См. пронизанную авторской иронией реплику «Человека в пальто», «дешево» предлагающего Поэту камею: «Рад служить русской интеллигенции» [Блок VI, 69].
Трудно согласиться с высказанной в работах Д. М. Магомедовой мыслью о том, что образ мирового оркестра у Блока является результатом восприятия опер Вагнера.

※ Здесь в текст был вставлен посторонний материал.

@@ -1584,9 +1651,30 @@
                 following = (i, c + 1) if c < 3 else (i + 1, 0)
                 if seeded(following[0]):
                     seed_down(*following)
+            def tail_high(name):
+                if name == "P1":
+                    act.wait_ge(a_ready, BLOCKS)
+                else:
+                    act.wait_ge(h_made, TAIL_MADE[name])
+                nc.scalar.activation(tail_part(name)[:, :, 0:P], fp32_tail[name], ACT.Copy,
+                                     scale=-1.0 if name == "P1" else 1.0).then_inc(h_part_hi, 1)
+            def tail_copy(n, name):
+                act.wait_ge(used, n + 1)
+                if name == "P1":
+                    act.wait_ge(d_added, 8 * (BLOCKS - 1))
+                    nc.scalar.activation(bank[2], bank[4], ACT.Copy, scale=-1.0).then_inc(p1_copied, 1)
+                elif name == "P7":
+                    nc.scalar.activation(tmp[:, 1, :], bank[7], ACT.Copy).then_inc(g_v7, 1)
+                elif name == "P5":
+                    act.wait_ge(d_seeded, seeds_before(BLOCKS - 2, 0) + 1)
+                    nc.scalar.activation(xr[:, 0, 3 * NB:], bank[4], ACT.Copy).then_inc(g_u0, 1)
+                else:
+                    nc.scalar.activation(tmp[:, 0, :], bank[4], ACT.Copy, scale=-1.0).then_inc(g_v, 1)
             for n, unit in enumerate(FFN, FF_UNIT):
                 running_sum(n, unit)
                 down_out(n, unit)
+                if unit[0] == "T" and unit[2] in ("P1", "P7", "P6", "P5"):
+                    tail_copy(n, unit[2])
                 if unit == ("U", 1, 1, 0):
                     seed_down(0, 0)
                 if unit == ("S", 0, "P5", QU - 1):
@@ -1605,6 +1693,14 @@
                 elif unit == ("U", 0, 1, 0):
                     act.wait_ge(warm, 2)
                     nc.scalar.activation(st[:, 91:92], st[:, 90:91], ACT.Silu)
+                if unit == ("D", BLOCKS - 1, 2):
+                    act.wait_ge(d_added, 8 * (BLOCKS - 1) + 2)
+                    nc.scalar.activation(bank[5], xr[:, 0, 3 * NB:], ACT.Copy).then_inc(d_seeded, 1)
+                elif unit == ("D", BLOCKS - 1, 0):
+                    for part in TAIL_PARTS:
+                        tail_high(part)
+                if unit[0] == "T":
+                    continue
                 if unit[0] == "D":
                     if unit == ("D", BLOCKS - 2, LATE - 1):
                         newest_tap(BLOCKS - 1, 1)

Шпитцер отмечает, что после того, как в европейских языках concert утвердился в современном значении «концерта», прежняя семантика «согласия» и «порядка» продолжала существовать [Op. cit.: 220]; см. современный Блоку пример: «Конечно, подведение общего итога становится еще труднее, раз приходится не только принимать в соображение возможность слияния отдельных конечных гармоний и дисгармоний в бесконечную, универсальную гармонию целого, но и обратить внимание на те стороны бытия, в которых дисгармонии принадлежит господство, так что трудно представить себе, как бы могла она перейти во всеобъемлющую гармонию. Такие области – самостоятельной части бытия; от них нельзя поэтому отделаться замечанием, что в великом мировом концерте они играют подчиненную роль» [Геффдинг 1903: 264-265]. В двух значениях начинает использоваться и «оркестр». Шпитцер, специально почти не останавливающийся на образе оркестра, приводит хорошо известный пример из сферы политико-дипломатической лексики – образ «европейского концерта», европейского «равновесия», политического согласия и гармонии; в текстах XIX века «европейский концерт» нередко подается с помощью оркестровой метафорики – «jetzt wird Frankreich die erste Violine spielen» и т. п. [Spitzer 1963: 220-221]. Другой пример, приведенный в исследовании Шпитцера, – письмо Беттины фон Арним, где она использует образность симфонического концерта, говоря о героической борьбе с Наполеоном Андреаса Хофера и его соратников, жертвовавших своими жизнями ради общего дела, общей высокой цели. Она разворачивает этот метафорический ряд до предела, до гармонического образа рода человеческого как оркестра: «…so mag wohl die musikalische Tendenz des Menschengeschlechts als Orchester sich versammeln» (см. также комментарий к этому фрагменту [Op. cit.: 221]; замечу также, что сам Шпитцер использует образ «world orchestra» на протяжении всей книги как синоним мировой гармонии и «мирового концерта»). По-видимому, с ритмическим строем такого «мирового оркестра» (временами понимавшегося отчетливо «национально») Блок стремился согласить ритмический строй своей поэзии.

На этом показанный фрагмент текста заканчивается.